Use a reference for stack-allocated objects you don’t own, and a pointer for heap-allocated or optional objects you may manage or replace.

What are the storage specifiers in C++?

C++ has five storage specifiers:

M.A.R.S.E.

  1. mutable: Allows modification of class members declared as const.
  2. auto: Compiler automatically infers the type.
  3. register: Hints compiler to store the variable in a CPU register if possible. (rarely used as modern compilers optimise automatically).
  4. static: In a function it retains value between function calls. In a class or outside a function, it makes the variable or method have a local scope.
  5. extern: Tells the compiler that the actual definition of the variable or function is elsewhere and it should link to it later during the linking phase. e.g. global values.

Each specifier controls the scope, lifetime, and visibility of variables. They allow programmers to manage memory usage, optimize performance, and handle variable accessibility efficiently.

What does mutable mean?

Use mutable in C++ when you want to allow a member variable to be modified even inside a const method.

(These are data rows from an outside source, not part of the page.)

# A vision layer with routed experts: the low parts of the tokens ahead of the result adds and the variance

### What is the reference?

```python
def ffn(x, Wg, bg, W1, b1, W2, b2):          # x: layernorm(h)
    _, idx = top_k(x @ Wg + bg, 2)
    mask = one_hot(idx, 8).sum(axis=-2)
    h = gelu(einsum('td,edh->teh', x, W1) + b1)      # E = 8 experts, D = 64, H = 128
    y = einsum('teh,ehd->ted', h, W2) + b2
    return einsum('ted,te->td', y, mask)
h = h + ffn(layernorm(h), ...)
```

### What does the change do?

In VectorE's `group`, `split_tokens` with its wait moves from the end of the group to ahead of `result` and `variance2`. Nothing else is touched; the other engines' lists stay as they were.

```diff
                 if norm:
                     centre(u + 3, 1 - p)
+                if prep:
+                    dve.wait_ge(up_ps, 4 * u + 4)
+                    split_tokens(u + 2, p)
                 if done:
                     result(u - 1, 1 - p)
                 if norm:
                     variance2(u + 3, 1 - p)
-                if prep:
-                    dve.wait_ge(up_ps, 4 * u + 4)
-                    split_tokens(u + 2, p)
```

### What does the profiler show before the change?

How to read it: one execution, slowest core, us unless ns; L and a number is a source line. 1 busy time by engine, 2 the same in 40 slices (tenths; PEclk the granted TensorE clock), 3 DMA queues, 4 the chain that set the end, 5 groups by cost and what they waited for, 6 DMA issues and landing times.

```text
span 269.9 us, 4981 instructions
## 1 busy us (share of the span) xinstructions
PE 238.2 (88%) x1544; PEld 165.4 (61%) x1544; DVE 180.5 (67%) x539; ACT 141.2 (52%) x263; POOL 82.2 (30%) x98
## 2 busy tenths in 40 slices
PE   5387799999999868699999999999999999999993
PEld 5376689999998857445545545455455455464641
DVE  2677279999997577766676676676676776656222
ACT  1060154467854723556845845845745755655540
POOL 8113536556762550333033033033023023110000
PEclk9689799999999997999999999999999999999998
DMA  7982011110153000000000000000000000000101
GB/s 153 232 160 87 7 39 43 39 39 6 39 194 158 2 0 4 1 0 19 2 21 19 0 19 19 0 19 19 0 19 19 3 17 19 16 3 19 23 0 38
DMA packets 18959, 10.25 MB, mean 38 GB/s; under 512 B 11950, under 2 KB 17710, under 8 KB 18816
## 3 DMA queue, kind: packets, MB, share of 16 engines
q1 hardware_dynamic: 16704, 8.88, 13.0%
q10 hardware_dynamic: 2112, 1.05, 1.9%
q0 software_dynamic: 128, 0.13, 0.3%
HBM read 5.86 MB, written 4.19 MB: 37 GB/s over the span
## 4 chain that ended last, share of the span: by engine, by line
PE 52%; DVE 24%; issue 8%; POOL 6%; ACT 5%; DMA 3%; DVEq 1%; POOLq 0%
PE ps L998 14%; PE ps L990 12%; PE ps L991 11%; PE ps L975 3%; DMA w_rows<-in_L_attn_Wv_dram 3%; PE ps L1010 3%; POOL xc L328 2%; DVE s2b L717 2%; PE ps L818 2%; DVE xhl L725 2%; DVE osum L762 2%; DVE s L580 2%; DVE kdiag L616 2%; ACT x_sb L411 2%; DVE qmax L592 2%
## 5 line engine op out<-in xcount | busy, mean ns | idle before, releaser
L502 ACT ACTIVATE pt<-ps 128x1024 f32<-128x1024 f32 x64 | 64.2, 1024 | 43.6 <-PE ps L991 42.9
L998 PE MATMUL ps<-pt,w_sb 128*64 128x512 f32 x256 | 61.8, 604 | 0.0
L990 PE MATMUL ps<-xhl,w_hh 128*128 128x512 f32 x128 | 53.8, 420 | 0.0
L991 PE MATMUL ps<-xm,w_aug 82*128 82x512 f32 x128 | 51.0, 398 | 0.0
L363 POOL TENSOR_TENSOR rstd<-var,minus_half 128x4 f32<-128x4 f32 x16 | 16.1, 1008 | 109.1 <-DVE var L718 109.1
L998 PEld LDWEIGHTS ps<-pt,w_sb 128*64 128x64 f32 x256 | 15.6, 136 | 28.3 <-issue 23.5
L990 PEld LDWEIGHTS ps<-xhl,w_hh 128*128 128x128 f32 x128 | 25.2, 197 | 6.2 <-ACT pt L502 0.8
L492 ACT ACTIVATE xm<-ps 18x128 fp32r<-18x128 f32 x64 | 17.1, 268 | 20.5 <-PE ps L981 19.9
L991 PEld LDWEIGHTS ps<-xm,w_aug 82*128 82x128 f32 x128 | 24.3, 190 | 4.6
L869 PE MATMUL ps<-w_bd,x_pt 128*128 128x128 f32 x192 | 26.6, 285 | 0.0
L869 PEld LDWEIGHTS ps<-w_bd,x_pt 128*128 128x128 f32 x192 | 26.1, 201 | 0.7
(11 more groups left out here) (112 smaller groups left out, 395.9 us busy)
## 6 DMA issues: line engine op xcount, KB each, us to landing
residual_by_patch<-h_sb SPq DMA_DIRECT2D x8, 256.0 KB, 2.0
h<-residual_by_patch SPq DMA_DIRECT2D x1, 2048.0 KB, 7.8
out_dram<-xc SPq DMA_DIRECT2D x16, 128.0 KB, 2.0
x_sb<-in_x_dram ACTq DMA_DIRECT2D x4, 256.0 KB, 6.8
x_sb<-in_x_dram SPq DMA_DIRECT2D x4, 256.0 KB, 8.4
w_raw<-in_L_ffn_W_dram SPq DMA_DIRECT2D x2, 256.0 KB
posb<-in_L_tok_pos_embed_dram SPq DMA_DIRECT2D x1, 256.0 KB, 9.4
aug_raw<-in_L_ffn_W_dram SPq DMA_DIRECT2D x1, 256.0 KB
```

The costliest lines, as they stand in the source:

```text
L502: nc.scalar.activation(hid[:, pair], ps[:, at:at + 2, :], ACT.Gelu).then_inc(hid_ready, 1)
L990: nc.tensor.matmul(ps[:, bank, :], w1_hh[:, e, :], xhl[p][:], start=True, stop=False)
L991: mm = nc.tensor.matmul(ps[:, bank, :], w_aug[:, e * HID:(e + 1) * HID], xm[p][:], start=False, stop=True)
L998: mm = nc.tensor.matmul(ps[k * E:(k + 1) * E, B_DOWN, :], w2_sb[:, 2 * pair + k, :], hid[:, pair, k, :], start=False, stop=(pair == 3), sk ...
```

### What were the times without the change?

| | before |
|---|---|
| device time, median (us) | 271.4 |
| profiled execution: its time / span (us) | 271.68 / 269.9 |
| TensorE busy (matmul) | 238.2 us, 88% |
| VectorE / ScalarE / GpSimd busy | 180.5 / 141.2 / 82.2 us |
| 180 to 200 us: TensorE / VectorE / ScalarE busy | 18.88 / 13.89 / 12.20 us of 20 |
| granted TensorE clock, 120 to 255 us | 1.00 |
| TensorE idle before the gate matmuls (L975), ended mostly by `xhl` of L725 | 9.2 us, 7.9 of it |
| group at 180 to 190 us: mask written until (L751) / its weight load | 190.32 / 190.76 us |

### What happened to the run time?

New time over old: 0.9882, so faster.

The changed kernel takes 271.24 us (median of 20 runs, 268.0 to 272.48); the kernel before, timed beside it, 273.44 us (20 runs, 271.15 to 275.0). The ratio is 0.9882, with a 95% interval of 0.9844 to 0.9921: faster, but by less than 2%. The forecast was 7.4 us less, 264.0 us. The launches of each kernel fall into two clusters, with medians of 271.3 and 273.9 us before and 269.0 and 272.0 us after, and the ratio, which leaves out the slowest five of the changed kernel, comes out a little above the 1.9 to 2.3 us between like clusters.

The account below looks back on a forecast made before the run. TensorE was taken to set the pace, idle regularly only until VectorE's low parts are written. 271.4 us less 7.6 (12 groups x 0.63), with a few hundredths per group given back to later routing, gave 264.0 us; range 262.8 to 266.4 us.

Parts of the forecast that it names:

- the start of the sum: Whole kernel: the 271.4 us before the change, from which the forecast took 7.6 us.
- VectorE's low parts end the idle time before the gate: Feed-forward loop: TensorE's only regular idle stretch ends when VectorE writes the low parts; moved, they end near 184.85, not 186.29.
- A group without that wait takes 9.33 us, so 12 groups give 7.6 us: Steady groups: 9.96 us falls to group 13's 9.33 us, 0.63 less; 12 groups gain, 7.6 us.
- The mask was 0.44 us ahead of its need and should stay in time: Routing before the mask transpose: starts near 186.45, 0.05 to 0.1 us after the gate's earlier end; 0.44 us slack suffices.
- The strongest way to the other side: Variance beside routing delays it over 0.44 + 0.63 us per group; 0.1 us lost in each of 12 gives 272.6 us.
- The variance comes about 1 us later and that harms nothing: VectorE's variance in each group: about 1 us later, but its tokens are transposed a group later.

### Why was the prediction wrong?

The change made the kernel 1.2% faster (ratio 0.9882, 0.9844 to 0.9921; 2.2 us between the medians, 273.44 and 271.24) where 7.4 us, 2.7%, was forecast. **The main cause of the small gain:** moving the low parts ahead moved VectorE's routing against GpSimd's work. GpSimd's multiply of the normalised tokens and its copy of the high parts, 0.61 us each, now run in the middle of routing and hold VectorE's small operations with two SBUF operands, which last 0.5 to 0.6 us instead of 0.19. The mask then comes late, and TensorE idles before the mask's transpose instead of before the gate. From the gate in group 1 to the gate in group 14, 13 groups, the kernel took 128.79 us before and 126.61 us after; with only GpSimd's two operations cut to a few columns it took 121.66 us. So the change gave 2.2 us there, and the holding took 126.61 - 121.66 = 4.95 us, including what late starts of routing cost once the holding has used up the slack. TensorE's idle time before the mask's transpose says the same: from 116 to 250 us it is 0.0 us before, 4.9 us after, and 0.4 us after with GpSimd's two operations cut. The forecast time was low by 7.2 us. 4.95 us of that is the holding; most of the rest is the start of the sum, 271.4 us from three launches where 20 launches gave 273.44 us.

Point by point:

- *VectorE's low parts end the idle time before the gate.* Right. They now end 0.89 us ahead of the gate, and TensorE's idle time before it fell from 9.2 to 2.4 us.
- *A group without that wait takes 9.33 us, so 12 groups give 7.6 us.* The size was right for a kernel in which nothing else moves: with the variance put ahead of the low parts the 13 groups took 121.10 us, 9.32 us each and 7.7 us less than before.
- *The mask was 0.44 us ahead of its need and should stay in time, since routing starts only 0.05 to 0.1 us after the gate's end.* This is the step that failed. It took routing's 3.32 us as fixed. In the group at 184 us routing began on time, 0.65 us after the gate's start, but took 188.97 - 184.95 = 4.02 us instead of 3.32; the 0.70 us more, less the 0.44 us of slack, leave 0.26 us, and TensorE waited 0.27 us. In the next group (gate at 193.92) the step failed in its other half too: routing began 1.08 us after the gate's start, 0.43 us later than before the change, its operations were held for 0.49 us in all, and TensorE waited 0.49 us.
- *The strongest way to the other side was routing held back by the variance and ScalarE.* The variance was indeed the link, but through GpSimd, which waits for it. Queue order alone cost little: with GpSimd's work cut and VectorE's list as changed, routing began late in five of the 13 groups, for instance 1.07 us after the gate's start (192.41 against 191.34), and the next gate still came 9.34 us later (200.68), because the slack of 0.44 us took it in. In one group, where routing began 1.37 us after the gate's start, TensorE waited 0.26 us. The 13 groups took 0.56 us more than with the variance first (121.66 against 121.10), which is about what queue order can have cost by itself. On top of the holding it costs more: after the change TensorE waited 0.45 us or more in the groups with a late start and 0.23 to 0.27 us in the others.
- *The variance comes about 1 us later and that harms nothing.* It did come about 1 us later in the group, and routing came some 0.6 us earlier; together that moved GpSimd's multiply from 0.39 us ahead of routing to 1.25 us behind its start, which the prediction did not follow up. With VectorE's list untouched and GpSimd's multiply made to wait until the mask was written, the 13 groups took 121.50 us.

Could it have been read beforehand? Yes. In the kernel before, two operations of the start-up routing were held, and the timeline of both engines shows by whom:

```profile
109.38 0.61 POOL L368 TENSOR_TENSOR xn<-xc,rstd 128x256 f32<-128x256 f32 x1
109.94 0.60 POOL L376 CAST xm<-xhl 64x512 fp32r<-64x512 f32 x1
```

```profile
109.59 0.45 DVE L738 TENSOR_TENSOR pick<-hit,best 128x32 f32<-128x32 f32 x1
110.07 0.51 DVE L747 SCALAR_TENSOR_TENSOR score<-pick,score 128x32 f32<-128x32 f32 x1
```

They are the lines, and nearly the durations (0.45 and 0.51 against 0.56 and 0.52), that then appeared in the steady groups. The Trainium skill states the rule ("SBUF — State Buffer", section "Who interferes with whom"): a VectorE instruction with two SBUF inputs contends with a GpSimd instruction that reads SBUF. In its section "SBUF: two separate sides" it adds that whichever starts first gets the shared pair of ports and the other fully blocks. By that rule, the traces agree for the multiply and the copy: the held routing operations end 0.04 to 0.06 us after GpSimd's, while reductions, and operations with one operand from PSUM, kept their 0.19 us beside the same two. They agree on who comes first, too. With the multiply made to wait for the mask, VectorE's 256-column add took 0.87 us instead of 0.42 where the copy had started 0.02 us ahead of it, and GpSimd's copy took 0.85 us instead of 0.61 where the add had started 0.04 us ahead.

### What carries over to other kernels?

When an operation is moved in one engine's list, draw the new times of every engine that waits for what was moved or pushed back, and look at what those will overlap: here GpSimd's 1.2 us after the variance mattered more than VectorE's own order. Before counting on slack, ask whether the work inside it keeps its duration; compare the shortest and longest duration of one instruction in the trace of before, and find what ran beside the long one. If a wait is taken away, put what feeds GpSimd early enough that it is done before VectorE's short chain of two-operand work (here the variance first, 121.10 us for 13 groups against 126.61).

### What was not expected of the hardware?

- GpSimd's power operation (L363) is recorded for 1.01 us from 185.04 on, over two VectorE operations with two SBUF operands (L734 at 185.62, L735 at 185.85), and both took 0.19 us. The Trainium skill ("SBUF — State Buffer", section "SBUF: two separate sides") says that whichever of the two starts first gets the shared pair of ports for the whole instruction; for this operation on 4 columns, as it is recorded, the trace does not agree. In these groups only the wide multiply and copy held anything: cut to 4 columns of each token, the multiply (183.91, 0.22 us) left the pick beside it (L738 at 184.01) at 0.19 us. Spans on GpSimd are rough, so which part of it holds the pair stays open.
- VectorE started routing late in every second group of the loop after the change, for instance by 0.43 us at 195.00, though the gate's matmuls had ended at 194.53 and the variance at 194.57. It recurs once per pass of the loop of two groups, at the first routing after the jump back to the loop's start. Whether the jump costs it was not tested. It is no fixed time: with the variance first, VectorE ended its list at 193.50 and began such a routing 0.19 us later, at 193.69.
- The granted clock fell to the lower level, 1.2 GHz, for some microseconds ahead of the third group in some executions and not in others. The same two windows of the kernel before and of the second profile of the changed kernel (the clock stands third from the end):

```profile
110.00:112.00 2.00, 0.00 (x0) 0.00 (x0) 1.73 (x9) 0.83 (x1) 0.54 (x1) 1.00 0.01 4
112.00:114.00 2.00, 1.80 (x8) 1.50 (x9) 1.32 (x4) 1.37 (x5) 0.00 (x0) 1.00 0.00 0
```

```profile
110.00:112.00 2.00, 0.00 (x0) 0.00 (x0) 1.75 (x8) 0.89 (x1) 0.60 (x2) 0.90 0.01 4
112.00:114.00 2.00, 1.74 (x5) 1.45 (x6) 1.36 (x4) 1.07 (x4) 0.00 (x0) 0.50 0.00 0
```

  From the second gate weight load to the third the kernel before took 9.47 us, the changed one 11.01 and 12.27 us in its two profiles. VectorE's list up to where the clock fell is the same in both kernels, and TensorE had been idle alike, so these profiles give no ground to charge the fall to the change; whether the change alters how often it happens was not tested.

Use mutable for variables that logically don’t affect the object’s state but need to be changed in const methods, like caches or counters as they dont change the logical behaviour. Also can be used in lazy evaluation.

What is the rule of five in C++?

used when managing a classes resources, you need to explicitly define:

  1. Copy constructor: creates a new object as a copy of existing object
  2. Copy assignment operator: copies contents from one existing object to another existing object
  3. Move constructor: transfers resources from a temporary object to a new object
  4. Move assignment operator: transfers resources from a temporary object to an existing object
  5. Destructor: release resources and clean up when destroyed

This ensures safe copy/move semantics and prevents resource leaks or shallow copies.

What is the difference between Win32 and Win64?

The bit-width of the processor and operating system; affects how much memory can be addressed, the size of pointers, and how programs are compiled and executed.

Pointer size: 4 bytes on Win32 and 8 bytes on Win64.
Max addressable memory: ~4 GB on Win32 and 16EB (theoretical) on Win64

What is a template?

In C++, templates are a compile-time feature that allows you to write generic code that works with any data type or class type.

Templates are more flexible because they can be used for:

  1. Functions
  2. Classes
  3. Specializations (e.g., to change behavior for specific types)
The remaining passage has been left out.